### Exercise brief
Output should begin at the line holding "(7) | 107.3 us |" and end at the last line of the entries; print those lines verbatim and no others.

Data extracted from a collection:

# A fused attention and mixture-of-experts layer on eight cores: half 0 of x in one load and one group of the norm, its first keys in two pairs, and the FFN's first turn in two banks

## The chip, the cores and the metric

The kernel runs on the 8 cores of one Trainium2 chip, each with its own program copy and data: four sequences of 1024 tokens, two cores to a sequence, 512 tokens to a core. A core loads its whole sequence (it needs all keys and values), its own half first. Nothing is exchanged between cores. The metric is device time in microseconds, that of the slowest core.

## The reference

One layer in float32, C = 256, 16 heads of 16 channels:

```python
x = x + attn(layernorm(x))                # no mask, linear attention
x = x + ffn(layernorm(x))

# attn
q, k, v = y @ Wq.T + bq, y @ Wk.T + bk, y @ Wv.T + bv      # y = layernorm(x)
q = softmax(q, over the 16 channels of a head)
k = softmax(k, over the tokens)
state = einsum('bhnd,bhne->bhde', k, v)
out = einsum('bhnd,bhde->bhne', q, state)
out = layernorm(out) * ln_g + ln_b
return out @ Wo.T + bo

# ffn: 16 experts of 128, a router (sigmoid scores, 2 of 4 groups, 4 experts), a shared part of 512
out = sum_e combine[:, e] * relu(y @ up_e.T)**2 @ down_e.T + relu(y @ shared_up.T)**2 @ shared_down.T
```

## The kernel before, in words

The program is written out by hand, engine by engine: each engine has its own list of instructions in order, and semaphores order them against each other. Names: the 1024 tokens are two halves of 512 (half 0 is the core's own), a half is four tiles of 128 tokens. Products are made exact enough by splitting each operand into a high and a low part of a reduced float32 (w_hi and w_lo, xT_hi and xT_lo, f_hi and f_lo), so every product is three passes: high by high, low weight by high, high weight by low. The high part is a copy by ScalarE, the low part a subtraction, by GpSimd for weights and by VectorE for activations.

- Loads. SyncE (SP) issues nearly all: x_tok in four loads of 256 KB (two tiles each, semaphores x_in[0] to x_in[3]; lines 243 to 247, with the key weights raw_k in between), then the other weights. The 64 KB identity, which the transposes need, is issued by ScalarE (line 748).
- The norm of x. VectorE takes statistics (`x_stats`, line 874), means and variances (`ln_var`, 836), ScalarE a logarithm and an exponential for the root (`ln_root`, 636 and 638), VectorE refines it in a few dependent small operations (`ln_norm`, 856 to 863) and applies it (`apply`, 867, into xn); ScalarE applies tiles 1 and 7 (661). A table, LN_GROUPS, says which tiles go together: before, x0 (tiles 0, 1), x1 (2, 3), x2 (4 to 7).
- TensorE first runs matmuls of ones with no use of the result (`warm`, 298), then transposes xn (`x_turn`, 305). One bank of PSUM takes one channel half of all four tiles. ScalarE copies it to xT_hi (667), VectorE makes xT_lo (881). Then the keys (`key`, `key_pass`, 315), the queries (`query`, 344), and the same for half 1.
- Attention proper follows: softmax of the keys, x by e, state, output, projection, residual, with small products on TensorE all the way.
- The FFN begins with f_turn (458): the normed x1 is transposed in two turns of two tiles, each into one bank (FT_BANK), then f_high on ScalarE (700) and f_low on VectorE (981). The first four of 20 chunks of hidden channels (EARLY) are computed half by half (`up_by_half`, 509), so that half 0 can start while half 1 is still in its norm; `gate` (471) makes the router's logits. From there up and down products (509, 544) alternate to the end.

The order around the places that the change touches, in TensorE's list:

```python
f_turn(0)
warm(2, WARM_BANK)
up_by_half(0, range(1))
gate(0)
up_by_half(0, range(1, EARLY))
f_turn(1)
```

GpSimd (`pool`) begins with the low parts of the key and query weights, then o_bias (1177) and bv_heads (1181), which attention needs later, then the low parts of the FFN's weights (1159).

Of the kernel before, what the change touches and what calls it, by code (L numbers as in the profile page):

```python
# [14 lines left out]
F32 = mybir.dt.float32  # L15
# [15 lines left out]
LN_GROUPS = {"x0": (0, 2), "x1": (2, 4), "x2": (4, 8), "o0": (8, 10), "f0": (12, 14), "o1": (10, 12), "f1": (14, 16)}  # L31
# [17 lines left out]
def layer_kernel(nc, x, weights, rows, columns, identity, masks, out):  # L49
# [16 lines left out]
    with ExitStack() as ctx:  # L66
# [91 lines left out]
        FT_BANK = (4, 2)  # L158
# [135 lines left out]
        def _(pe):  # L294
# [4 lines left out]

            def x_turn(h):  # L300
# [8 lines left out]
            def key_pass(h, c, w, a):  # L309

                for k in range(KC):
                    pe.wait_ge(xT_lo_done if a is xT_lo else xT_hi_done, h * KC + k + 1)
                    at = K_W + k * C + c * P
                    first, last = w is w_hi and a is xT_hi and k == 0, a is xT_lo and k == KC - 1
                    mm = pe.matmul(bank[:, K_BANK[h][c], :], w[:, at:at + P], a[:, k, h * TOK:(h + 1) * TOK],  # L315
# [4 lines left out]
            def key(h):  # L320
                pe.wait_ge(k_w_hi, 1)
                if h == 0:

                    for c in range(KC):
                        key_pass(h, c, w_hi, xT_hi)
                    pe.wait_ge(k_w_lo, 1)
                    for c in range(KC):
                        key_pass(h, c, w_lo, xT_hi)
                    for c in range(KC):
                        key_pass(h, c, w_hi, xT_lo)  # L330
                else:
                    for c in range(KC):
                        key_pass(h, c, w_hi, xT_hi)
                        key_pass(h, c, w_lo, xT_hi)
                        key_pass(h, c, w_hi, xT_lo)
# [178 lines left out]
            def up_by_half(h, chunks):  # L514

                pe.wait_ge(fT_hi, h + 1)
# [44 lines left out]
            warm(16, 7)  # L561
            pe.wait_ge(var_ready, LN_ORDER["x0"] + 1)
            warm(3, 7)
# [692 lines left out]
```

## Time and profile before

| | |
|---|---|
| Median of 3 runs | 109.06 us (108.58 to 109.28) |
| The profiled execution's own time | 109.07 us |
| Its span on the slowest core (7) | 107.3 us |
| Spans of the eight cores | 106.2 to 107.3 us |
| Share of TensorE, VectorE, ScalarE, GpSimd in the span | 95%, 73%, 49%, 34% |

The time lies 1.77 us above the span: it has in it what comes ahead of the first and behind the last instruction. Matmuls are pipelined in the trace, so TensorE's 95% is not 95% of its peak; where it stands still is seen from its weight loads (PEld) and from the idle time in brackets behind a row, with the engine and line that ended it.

### Output of the exercise
| Its span on the slowest core (7) | 107.3 us |
| Spans of the eight cores | 106.2 to 107.3 us |
| Share of TensorE, VectorE, ScalarE, GpSimd in the span | 95%, 73%, 49%, 34% |

The time lies 1.77 us above the span: it has in it what comes ahead of the first and behind the last instruction. Matmuls are pipelined in the trace, so TensorE's 95% is not 95% of its peak; where it stands still is seen from its weight loads (PEld) and from the idle time in brackets behind a row, with the engine and line that ended it.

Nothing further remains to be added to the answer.